THE INPUT START

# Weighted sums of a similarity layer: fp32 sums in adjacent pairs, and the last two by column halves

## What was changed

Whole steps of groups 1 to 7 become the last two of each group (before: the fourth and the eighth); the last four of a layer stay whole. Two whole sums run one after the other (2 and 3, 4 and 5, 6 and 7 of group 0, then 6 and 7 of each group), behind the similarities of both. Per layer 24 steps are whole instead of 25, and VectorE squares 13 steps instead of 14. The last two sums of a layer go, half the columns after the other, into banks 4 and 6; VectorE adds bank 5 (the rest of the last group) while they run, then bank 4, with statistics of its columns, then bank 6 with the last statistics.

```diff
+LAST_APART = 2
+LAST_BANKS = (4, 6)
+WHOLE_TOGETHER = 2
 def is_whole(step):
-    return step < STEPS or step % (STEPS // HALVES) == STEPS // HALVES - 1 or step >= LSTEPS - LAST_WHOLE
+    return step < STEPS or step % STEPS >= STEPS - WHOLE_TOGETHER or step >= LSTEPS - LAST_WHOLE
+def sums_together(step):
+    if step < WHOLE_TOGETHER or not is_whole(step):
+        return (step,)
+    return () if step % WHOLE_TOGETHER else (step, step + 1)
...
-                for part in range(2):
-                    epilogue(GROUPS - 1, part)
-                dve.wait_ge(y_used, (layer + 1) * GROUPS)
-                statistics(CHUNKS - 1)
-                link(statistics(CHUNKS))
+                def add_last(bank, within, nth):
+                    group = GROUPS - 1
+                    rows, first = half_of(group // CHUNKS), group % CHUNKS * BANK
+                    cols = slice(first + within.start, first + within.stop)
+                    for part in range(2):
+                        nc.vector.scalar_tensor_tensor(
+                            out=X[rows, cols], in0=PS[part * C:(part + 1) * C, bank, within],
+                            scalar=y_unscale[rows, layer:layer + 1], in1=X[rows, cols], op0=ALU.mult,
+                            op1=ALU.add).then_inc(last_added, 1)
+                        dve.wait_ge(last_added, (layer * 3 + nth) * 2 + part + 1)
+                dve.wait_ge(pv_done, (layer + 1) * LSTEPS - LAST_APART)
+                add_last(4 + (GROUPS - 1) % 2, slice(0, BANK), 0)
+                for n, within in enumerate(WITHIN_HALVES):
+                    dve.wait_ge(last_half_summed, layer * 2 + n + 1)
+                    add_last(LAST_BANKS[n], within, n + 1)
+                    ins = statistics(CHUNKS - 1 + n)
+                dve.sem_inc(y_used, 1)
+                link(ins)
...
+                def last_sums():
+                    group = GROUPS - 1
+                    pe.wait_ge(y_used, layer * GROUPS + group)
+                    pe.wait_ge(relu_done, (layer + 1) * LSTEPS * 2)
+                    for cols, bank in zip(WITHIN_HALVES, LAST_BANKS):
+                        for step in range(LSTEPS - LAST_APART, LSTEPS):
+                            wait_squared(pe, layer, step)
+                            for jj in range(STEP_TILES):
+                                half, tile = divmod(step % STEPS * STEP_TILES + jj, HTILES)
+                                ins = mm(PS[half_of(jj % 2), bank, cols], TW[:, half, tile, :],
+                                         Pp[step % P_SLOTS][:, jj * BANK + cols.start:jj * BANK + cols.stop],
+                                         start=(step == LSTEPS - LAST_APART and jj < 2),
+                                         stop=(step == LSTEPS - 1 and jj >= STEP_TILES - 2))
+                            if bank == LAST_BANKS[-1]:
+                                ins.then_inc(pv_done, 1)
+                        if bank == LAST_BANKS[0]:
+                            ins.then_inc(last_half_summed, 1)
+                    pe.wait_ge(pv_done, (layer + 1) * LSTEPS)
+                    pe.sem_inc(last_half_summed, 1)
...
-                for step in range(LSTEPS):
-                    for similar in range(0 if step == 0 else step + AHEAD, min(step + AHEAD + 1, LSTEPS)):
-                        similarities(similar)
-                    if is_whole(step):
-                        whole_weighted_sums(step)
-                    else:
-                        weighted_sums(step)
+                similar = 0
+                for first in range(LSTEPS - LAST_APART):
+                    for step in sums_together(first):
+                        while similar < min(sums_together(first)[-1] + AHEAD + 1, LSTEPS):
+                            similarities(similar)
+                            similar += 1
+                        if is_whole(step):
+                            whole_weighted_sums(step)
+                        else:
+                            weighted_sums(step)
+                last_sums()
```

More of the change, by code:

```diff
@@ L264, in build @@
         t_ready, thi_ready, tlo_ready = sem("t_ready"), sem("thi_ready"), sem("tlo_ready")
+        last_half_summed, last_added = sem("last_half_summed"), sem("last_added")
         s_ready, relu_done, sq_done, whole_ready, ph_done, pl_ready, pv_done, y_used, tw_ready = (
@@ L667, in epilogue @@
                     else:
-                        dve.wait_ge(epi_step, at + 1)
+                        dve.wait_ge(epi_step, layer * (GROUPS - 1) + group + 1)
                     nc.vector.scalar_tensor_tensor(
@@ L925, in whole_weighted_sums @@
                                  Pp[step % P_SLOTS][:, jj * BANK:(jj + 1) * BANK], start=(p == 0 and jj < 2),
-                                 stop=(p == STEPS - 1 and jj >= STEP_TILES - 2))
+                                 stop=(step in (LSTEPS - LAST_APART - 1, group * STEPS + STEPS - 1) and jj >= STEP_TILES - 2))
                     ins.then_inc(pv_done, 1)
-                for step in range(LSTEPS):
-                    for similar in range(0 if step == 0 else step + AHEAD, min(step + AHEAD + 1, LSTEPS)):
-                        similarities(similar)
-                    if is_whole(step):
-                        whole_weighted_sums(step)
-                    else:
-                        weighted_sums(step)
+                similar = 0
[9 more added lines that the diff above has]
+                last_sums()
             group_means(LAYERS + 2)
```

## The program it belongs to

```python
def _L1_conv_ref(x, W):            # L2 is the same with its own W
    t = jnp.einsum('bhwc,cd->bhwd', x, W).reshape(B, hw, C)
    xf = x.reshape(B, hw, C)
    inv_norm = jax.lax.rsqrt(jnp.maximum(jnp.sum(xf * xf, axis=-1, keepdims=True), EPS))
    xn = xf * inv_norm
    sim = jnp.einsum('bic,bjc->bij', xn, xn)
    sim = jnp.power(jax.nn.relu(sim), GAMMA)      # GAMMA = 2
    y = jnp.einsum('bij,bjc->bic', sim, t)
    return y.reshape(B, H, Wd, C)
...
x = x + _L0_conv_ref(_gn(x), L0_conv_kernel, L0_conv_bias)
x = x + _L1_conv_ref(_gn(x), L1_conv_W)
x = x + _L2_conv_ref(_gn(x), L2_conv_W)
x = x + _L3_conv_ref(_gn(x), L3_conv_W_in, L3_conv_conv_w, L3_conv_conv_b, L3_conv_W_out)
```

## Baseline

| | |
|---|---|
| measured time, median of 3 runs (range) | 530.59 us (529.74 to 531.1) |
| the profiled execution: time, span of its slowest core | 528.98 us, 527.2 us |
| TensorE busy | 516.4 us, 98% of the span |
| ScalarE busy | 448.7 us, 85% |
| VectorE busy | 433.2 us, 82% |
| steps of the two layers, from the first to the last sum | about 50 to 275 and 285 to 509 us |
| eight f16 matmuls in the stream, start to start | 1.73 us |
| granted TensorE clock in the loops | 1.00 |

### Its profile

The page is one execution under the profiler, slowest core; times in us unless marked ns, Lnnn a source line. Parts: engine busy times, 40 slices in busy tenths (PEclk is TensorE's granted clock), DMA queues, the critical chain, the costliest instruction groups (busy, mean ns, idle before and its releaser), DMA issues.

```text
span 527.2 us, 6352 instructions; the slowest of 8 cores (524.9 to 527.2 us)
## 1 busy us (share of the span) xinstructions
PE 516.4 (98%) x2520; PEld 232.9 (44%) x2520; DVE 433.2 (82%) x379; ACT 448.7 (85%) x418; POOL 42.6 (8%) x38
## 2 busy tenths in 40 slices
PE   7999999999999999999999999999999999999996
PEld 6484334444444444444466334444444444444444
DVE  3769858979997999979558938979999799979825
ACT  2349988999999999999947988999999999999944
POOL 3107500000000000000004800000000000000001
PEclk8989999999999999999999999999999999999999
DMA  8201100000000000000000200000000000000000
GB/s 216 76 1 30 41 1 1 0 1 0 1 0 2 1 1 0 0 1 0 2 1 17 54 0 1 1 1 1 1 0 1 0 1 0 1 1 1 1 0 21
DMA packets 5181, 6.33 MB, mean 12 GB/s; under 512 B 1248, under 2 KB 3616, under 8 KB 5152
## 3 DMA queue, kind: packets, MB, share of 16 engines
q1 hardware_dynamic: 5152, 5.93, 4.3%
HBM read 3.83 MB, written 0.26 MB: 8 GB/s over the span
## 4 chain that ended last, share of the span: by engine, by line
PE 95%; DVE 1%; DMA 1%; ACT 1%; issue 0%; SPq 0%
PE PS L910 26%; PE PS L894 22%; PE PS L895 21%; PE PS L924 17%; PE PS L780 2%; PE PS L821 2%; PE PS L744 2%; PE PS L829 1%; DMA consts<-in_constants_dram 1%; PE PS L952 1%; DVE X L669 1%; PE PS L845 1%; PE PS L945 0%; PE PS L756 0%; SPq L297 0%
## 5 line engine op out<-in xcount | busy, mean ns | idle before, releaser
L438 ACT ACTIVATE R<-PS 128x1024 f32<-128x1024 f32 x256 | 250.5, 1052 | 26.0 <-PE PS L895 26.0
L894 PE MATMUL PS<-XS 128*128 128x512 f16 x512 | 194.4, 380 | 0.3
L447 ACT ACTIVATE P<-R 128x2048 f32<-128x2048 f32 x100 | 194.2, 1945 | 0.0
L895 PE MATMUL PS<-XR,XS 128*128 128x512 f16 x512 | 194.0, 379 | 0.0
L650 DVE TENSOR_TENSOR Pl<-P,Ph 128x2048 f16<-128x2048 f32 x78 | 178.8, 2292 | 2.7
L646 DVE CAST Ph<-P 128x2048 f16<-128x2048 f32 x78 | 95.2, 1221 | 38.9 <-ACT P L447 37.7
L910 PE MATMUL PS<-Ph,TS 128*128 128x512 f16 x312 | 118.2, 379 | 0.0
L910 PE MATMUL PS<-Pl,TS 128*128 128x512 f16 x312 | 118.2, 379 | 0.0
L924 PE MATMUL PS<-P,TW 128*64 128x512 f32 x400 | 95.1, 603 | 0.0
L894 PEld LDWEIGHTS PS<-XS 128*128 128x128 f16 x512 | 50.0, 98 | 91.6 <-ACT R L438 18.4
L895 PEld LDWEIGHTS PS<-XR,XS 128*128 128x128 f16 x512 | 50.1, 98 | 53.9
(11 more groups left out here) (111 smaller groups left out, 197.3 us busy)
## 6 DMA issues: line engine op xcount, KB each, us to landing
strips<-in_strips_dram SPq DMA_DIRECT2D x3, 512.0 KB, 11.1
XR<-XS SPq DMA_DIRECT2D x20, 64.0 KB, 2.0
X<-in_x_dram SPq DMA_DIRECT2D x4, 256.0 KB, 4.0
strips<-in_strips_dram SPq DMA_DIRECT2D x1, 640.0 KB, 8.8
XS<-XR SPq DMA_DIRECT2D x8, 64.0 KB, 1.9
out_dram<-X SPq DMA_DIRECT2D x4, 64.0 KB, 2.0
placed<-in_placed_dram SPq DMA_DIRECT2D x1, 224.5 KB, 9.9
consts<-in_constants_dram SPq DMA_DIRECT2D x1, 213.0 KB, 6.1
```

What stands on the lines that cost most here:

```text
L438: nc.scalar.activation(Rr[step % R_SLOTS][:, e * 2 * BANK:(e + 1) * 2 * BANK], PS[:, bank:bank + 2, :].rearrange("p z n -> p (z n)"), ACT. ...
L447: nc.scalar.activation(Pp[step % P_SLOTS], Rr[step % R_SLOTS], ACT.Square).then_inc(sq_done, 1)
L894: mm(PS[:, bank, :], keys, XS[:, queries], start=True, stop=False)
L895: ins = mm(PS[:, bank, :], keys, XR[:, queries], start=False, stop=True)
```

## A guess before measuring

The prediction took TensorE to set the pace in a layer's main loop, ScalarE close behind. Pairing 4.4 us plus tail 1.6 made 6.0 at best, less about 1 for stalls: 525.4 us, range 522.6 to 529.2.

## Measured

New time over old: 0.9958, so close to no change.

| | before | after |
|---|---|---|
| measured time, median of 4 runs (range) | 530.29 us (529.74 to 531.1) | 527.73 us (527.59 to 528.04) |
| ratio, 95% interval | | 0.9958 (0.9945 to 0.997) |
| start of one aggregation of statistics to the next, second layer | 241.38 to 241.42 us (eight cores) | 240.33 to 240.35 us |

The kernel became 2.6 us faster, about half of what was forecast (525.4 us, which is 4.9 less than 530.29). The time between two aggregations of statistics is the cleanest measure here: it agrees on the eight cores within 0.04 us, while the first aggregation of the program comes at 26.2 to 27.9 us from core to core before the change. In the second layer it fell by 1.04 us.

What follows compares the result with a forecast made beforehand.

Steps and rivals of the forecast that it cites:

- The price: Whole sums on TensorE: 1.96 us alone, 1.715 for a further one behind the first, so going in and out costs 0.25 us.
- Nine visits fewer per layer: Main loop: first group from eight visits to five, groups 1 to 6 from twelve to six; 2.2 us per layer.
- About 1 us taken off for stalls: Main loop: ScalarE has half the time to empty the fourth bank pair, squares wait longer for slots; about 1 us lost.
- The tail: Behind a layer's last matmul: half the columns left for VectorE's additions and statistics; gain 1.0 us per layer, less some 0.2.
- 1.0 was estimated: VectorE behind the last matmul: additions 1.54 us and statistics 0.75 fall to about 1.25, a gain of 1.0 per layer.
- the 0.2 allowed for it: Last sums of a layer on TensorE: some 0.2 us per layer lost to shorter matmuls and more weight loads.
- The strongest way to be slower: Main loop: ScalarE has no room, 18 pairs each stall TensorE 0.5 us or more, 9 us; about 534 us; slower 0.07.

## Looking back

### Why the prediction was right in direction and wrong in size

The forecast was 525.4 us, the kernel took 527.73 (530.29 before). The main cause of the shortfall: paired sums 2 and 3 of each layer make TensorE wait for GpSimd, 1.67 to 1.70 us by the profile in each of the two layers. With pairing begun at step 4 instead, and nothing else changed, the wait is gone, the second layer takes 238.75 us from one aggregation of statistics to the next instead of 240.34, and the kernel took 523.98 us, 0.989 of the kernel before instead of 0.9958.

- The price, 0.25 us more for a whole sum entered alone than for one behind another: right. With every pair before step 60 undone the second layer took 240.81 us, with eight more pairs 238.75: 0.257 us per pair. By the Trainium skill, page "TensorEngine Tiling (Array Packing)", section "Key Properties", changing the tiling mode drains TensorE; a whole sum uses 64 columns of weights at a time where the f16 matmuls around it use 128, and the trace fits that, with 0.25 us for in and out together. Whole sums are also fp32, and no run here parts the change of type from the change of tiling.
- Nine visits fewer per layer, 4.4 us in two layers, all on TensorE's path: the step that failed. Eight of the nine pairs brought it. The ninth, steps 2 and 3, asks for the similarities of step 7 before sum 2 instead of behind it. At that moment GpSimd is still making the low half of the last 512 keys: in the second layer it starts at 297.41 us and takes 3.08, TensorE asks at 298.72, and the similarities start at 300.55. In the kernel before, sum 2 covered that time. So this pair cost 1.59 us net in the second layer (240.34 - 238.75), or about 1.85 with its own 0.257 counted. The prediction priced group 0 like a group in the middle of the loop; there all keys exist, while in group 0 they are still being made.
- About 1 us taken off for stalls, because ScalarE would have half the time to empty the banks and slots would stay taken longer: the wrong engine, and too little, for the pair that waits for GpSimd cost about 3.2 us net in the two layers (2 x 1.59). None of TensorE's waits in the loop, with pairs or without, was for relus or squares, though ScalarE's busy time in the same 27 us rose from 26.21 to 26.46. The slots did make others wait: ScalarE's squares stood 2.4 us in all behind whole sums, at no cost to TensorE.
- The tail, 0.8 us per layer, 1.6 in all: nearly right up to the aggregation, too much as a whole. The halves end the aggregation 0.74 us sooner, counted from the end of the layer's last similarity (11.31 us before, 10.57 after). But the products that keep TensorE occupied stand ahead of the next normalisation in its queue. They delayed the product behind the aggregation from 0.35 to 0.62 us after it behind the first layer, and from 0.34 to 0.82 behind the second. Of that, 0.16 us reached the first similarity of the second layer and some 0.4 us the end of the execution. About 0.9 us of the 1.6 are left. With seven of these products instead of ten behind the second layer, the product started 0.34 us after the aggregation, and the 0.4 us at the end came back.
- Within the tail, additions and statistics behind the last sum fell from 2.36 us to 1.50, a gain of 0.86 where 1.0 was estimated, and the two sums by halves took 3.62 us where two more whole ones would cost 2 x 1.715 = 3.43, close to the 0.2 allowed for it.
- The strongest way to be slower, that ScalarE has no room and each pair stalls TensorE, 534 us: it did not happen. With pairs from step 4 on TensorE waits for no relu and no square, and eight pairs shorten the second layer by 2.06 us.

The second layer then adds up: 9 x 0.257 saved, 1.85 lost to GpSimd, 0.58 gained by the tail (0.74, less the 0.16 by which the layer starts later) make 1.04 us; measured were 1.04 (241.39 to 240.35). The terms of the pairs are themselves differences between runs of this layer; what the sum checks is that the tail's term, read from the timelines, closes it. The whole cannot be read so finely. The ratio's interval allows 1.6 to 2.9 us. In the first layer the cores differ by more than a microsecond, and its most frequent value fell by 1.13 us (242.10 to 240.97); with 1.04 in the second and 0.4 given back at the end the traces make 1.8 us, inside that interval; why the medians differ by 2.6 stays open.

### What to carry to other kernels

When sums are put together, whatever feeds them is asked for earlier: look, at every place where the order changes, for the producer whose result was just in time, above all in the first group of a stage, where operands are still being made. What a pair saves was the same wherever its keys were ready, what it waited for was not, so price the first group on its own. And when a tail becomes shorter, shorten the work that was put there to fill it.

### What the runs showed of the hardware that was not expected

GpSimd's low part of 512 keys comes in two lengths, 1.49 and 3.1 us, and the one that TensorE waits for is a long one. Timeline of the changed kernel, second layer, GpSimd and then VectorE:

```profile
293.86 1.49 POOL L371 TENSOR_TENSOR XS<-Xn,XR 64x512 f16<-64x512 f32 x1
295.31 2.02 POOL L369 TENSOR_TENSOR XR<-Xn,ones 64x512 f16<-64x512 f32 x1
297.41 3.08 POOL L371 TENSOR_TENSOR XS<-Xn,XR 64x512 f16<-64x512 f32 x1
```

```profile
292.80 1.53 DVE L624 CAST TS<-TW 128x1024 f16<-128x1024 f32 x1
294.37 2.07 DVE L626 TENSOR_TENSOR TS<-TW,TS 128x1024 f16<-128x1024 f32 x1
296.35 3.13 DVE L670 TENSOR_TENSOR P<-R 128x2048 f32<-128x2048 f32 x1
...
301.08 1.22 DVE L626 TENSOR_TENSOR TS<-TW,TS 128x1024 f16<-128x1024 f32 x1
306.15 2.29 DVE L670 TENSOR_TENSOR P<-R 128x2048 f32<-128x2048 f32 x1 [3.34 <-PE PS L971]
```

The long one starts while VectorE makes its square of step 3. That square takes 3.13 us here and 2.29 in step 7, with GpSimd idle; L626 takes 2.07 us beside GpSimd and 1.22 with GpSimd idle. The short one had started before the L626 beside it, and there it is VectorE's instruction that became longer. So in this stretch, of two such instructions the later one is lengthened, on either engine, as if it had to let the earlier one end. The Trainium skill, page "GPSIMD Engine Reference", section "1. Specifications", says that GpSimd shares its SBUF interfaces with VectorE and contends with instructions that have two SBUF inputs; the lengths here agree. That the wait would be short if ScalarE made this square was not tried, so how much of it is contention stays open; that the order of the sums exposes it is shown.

THE INPUT END

## WORK INSTRUCTIONS
Could you please retype the lines from the start of the data through the line with "## What was changed", both included, and nothing else?

## EXERCISE SOLUTION
# Weighted sums of a similarity layer: fp32 sums in adjacent pairs, and the last two by column halves

## What was changed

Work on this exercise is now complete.